BACKGROUND AIMS: Growing evidence supports the therapeutic potential of bone marrow (BM)-derived stem/progenitor cells for end-stage liver disease (ESLD). We recently demonstrated that CD133+ stem/progenitor cell (SPC) reinfusion in patients with ESLD is feasible and safe and improve, albeit transiently, liver function. However, the mechanism(s) through which BM-derived SPCs may improve liver function are not fully elucidated. METHODS: Here, we characterized the circulating SPCs compartment of patients with ESLD undergoing CD133+ cell therapy. Next, we set up an in vitro model mimicking SPCs/liver microenvironment interaction by culturing granulocyte colony-stimulating factor (G-CSF)-mobilized CD133+and LX-2 hepatic stellate cells. RESULTS: We found that patients with ESLD show normal basal levels of circulating hematopoietic and endothelial progenitors with impaired clonogenic ability. After G-CSF treatment, patients with ESLD were capable to mobilize significant numbers of functional multipotent SPCs, and interestingly, this was associated with increased levels of selected cytokines potentially facilitating SPC function.
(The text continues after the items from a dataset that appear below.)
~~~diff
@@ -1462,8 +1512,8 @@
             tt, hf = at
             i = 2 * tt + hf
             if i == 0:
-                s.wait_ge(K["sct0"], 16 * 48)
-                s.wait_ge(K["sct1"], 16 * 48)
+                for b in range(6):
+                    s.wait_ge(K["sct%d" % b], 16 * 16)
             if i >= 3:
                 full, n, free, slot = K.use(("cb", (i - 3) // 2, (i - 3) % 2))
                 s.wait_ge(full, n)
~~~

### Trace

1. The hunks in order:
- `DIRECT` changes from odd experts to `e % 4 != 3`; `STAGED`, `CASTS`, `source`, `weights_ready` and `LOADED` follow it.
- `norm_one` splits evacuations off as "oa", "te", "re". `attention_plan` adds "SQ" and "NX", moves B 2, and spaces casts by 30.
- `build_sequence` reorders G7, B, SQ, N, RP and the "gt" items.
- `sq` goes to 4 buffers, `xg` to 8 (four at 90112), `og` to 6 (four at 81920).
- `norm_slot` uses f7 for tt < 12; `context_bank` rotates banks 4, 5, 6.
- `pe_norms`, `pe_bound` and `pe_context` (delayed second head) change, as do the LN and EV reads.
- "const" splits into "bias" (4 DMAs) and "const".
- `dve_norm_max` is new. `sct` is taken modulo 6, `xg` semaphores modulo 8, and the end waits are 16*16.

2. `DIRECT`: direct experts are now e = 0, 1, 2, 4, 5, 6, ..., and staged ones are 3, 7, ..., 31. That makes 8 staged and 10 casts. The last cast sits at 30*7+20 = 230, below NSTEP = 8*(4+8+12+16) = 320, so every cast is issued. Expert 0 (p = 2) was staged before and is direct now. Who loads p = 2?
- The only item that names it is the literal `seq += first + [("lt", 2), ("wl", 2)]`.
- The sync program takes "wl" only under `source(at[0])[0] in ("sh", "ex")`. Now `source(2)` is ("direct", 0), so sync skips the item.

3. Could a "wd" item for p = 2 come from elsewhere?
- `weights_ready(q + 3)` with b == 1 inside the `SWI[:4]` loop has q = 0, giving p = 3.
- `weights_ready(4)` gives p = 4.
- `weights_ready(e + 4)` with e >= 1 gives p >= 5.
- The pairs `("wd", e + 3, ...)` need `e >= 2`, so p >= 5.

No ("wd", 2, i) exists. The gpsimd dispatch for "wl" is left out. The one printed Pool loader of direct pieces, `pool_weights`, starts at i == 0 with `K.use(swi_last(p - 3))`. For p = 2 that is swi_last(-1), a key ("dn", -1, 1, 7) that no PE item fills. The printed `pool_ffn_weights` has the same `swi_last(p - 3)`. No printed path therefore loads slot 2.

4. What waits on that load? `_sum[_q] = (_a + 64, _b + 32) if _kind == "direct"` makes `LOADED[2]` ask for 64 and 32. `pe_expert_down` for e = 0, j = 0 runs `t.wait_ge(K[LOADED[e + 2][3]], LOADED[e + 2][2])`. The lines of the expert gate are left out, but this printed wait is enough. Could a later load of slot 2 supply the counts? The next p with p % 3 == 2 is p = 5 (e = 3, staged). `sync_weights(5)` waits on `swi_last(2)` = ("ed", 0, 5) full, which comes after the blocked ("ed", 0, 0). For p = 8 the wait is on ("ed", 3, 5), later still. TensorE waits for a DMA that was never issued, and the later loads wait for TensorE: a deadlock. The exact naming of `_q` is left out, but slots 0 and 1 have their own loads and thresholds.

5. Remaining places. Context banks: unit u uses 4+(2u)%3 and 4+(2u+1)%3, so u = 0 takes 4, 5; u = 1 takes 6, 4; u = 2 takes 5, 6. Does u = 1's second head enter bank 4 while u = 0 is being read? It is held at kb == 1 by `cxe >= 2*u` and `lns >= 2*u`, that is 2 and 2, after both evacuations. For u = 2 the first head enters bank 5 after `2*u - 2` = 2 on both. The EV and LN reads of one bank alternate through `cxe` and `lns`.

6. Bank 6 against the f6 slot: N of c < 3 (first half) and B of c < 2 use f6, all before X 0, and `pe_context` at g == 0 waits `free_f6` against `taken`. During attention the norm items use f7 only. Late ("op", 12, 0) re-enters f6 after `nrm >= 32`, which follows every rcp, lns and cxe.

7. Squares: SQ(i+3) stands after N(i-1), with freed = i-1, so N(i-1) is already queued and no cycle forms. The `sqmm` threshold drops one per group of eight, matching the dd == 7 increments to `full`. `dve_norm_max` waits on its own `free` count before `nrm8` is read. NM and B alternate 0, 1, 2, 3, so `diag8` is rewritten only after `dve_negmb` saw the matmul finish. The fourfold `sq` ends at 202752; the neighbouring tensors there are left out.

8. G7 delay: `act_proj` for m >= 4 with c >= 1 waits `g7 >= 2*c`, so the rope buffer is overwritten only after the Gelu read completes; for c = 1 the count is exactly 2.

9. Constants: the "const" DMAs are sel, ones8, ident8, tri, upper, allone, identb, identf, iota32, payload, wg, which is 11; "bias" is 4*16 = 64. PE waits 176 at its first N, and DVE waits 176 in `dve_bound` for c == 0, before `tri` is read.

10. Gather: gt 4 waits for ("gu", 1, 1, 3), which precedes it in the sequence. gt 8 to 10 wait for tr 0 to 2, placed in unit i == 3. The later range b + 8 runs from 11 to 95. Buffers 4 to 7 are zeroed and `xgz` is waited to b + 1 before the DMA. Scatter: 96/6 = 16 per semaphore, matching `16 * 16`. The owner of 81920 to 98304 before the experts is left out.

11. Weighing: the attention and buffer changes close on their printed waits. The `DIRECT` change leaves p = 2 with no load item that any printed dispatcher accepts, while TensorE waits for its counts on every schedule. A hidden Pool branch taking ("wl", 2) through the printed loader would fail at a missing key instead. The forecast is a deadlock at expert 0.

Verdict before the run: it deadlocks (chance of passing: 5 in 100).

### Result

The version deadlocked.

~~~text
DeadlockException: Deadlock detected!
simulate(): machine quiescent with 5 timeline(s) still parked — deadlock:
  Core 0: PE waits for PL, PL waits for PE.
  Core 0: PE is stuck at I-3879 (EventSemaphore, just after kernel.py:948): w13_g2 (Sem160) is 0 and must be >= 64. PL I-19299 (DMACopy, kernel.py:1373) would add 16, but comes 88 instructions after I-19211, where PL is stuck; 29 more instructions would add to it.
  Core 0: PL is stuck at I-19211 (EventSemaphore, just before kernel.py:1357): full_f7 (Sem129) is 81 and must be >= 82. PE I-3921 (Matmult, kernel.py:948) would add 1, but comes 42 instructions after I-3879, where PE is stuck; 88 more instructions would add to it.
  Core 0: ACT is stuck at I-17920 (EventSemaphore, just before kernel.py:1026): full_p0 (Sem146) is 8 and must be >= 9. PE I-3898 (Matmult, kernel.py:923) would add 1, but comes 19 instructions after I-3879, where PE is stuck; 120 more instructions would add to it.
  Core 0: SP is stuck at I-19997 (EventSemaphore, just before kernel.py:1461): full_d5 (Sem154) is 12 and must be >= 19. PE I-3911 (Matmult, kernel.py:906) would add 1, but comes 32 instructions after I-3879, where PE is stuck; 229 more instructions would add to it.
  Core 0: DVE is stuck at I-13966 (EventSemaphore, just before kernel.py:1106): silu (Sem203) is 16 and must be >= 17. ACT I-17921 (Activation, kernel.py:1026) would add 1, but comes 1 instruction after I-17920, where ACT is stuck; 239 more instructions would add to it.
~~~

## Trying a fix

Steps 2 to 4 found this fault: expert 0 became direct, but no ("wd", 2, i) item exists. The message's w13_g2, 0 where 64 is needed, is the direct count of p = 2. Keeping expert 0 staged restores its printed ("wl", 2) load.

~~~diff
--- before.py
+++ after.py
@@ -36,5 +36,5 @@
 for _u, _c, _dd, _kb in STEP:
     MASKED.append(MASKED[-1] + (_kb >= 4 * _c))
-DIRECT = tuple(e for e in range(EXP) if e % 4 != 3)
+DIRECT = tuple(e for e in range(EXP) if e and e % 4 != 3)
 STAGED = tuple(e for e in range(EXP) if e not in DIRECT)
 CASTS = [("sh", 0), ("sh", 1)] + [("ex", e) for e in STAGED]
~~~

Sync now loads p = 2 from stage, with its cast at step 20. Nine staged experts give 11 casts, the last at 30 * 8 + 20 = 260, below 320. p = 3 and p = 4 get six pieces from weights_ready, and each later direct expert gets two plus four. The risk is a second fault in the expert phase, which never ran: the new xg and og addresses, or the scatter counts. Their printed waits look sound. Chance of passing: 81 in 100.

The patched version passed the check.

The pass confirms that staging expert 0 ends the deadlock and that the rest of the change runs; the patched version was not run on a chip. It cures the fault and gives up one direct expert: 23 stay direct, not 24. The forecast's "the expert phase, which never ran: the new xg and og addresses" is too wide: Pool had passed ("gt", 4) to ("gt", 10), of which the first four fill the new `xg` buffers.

Co-culture experiments showed, at the molecular and functional levels, the bi-directional cross-talk between CD133+ SPCs and human hepatic stellate cells LX-2. Human hepatic stellate cells LX-2 showed reduced activation and fibrotic potential. In turn, hepatic stellate cells enhanced the proliferation and survival of CD133+ SPCs as well as their endothelial and hematopoietic function while promoting an anti-inflammatory profile. DISCUSSION: We demonstrated that the interaction between CD133+ SPCs from patients with ESLD and hepatic stellate cells induces significant functional changes in both cellular types that may be instrumental for the improvement of liver function in cirrhotic patients undergoing cell therapy.